Input material Start Marker

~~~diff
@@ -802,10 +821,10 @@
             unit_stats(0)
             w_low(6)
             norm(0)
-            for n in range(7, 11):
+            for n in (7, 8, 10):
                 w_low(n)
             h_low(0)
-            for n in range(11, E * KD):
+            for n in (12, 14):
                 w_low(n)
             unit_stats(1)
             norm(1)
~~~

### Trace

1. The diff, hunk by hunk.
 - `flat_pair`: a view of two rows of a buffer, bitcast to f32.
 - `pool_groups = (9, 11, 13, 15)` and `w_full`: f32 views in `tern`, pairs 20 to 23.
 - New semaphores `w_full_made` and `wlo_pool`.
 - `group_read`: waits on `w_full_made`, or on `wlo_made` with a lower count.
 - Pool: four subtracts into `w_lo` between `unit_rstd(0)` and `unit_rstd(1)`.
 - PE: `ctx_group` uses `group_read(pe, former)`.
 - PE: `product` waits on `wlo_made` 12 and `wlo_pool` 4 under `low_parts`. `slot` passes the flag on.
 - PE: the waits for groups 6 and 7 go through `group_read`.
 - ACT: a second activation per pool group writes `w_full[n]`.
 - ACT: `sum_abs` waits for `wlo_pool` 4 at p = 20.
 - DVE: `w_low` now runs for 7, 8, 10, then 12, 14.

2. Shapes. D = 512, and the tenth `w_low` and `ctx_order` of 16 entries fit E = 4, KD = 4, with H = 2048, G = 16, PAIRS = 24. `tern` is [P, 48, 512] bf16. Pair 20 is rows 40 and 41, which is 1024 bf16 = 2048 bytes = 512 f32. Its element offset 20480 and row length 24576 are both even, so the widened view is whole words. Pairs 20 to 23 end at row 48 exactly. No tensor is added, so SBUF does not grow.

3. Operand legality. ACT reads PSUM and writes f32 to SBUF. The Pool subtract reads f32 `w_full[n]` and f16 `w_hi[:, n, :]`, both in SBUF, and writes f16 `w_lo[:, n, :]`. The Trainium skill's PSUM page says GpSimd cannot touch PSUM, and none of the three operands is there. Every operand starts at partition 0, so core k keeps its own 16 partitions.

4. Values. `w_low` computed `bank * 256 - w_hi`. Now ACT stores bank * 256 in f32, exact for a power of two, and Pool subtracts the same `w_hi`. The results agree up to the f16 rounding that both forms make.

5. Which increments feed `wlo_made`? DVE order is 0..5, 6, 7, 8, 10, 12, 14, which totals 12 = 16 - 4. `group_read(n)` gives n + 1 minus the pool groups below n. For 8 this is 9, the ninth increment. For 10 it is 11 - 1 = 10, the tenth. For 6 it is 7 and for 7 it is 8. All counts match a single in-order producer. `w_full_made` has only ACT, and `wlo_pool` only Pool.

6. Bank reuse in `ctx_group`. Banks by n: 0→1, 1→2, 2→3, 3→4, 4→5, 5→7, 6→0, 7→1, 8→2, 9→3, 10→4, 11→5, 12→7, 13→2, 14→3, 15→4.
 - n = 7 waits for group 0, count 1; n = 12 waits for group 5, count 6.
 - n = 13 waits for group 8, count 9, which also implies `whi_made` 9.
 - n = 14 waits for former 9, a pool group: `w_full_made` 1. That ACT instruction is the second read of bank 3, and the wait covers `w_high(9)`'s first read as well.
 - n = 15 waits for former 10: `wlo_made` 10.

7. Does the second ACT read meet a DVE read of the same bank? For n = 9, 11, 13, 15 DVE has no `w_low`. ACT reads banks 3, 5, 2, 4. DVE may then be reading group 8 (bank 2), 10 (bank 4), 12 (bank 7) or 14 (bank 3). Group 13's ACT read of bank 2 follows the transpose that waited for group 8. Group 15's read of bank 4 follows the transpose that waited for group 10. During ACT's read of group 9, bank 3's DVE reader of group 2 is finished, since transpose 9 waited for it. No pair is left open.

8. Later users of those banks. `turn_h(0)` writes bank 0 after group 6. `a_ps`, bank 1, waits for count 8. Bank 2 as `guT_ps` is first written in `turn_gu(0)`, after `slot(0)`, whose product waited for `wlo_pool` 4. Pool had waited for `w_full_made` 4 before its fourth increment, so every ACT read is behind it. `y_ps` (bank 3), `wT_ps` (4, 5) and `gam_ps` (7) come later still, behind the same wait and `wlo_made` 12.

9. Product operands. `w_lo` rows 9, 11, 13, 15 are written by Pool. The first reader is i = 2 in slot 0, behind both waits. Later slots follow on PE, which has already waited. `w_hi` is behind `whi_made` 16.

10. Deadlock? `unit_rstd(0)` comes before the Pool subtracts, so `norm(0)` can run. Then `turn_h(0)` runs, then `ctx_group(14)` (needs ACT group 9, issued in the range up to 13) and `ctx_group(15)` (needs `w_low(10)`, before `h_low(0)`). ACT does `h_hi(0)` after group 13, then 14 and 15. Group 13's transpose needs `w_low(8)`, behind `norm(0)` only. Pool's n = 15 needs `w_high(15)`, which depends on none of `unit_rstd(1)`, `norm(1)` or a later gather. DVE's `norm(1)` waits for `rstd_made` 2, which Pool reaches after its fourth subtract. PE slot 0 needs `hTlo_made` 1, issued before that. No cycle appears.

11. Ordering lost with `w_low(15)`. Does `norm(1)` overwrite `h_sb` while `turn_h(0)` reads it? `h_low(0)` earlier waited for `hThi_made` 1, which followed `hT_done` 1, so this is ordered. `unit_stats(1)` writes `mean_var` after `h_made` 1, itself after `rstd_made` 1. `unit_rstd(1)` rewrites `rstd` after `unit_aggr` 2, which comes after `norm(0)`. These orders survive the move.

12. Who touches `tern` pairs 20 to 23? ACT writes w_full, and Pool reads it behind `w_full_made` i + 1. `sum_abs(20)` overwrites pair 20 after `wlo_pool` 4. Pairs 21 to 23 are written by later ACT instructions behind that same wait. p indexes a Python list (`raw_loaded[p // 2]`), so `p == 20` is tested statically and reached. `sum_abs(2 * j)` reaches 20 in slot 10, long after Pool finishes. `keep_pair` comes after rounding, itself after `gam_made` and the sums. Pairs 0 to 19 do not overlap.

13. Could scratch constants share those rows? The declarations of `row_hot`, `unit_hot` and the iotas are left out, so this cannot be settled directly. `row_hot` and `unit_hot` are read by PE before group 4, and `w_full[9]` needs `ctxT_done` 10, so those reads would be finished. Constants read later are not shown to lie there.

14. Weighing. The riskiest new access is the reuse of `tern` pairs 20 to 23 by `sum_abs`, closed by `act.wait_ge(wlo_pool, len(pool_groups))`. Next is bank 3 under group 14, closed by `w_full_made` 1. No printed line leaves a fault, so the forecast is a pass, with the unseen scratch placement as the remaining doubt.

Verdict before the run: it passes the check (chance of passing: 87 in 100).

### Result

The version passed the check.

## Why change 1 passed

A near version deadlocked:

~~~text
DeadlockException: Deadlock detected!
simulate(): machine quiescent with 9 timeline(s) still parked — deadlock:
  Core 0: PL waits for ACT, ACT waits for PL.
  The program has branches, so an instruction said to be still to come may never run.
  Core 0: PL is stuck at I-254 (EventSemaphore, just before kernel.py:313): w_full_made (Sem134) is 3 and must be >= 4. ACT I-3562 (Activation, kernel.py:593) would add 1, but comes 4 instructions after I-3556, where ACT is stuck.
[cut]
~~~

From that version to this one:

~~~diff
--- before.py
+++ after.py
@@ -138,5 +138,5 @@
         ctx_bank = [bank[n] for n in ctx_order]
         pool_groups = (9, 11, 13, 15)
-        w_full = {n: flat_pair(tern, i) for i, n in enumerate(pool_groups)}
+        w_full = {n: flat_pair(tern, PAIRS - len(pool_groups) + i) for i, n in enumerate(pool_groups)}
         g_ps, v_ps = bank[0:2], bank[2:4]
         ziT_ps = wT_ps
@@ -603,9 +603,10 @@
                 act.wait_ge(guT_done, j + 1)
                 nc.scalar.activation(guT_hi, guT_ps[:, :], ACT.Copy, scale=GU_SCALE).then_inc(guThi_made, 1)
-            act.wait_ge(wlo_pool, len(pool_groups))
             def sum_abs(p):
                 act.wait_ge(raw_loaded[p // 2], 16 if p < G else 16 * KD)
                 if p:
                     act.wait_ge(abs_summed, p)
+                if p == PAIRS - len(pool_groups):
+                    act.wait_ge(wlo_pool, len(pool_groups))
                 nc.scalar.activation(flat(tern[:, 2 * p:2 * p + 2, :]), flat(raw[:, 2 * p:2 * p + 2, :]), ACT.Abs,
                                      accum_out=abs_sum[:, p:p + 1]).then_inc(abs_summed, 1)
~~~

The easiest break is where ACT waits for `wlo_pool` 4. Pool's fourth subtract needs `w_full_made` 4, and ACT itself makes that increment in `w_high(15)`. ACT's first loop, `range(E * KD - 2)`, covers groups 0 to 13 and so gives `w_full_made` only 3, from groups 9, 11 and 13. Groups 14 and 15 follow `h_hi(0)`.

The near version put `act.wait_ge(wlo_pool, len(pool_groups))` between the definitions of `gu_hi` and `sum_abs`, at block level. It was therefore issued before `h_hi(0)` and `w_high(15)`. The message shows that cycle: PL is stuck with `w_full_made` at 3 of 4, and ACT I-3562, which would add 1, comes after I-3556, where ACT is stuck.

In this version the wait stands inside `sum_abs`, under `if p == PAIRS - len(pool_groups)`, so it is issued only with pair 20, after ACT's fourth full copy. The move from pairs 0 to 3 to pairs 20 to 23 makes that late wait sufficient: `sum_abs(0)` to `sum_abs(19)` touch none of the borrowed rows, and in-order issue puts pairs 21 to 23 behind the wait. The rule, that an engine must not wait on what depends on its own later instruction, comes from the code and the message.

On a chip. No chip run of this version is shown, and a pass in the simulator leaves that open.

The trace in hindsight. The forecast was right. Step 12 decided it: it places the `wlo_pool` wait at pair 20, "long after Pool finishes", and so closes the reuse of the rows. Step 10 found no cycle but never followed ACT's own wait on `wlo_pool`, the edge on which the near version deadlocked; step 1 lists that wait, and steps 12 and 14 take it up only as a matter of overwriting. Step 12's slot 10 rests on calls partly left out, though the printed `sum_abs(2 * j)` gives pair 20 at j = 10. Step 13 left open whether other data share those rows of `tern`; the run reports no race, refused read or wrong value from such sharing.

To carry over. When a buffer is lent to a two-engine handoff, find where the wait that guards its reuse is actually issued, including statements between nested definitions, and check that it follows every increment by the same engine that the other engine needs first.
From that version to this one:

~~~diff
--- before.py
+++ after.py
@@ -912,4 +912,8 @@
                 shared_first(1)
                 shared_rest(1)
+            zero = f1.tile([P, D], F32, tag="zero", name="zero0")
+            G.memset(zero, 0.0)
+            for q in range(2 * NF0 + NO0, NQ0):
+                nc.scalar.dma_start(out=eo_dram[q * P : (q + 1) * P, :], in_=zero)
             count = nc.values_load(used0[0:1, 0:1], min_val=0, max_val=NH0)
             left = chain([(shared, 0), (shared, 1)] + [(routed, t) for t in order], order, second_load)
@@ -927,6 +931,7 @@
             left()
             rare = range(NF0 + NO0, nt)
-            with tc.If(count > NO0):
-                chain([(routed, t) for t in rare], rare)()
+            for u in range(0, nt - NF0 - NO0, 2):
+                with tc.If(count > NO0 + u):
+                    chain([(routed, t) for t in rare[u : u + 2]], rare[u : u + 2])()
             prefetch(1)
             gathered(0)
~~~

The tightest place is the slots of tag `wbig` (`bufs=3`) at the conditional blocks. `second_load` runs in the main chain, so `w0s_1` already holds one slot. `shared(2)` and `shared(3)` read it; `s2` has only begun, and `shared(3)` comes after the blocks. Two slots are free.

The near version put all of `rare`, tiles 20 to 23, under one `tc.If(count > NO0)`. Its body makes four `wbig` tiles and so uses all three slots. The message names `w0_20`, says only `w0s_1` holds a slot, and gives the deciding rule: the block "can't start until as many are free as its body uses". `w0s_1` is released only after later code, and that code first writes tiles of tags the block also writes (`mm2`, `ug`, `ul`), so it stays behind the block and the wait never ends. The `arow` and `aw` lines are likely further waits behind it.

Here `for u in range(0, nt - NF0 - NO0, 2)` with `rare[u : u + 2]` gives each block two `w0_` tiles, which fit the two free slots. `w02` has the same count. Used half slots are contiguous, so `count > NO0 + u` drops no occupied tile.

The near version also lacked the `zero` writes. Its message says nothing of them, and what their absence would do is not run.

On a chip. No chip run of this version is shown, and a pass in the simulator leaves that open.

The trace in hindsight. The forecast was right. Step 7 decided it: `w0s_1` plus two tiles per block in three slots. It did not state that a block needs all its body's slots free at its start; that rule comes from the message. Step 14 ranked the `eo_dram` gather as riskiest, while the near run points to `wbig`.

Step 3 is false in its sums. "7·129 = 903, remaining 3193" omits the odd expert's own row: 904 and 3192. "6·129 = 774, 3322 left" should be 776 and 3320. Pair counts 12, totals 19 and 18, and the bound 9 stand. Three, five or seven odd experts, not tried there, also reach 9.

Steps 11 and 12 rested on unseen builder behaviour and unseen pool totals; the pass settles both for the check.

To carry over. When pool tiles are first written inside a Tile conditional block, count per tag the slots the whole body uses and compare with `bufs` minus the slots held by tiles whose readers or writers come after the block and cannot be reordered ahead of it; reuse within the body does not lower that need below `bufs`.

Input material End Marker

• Task instructions
Beginning at the first line of the data above, retype each line until you reach the line containing "both forms make.", and include that one too. Add nothing else.

• Reply
~~~diff
@@ -802,10 +821,10 @@
             unit_stats(0)
             w_low(6)
             norm(0)
-            for n in range(7, 11):
+            for n in (7, 8, 10):
                 w_low(n)
             h_low(0)
-            for n in range(11, E * KD):
+            for n in (12, 14):
                 w_low(n)
             unit_stats(1)
             norm(1)
~~~

### Trace

1. The diff, hunk by hunk.
 - `flat_pair`: a view of two rows of a buffer, bitcast to f32.
 - `pool_groups = (9, 11, 13, 15)` and `w_full`: f32 views in `tern`, pairs 20 to 23.
 - New semaphores `w_full_made` and `wlo_pool`.
 - `group_read`: waits on `w_full_made`, or on `wlo_made` with a lower count.
 - Pool: four subtracts into `w_lo` between `unit_rstd(0)` and `unit_rstd(1)`.
 - PE: `ctx_group` uses `group_read(pe, former)`.
 - PE: `product` waits on `wlo_made` 12 and `wlo_pool` 4 under `low_parts`. `slot` passes the flag on.
 - PE: the waits for groups 6 and 7 go through `group_read`.
 - ACT: a second activation per pool group writes `w_full[n]`.
 - ACT: `sum_abs` waits for `wlo_pool` 4 at p = 20.
 - DVE: `w_low` now runs for 7, 8, 10, then 12, 14.

2. Shapes. D = 512, and the tenth `w_low` and `ctx_order` of 16 entries fit E = 4, KD = 4, with H = 2048, G = 16, PAIRS = 24. `tern` is [P, 48, 512] bf16. Pair 20 is rows 40 and 41, which is 1024 bf16 = 2048 bytes = 512 f32. Its element offset 20480 and row length 24576 are both even, so the widened view is whole words. Pairs 20 to 23 end at row 48 exactly. No tensor is added, so SBUF does not grow.

3. Operand legality. ACT reads PSUM and writes f32 to SBUF. The Pool subtract reads f32 `w_full[n]` and f16 `w_hi[:, n, :]`, both in SBUF, and writes f16 `w_lo[:, n, :]`. The Trainium skill's PSUM page says GpSimd cannot touch PSUM, and none of the three operands is there. Every operand starts at partition 0, so core k keeps its own 16 partitions.

4. Values. `w_low` computed `bank * 256 - w_hi`. Now ACT stores bank * 256 in f32, exact for a power of two, and Pool subtracts the same `w_hi`. The results agree up to the f16 rounding that both forms make.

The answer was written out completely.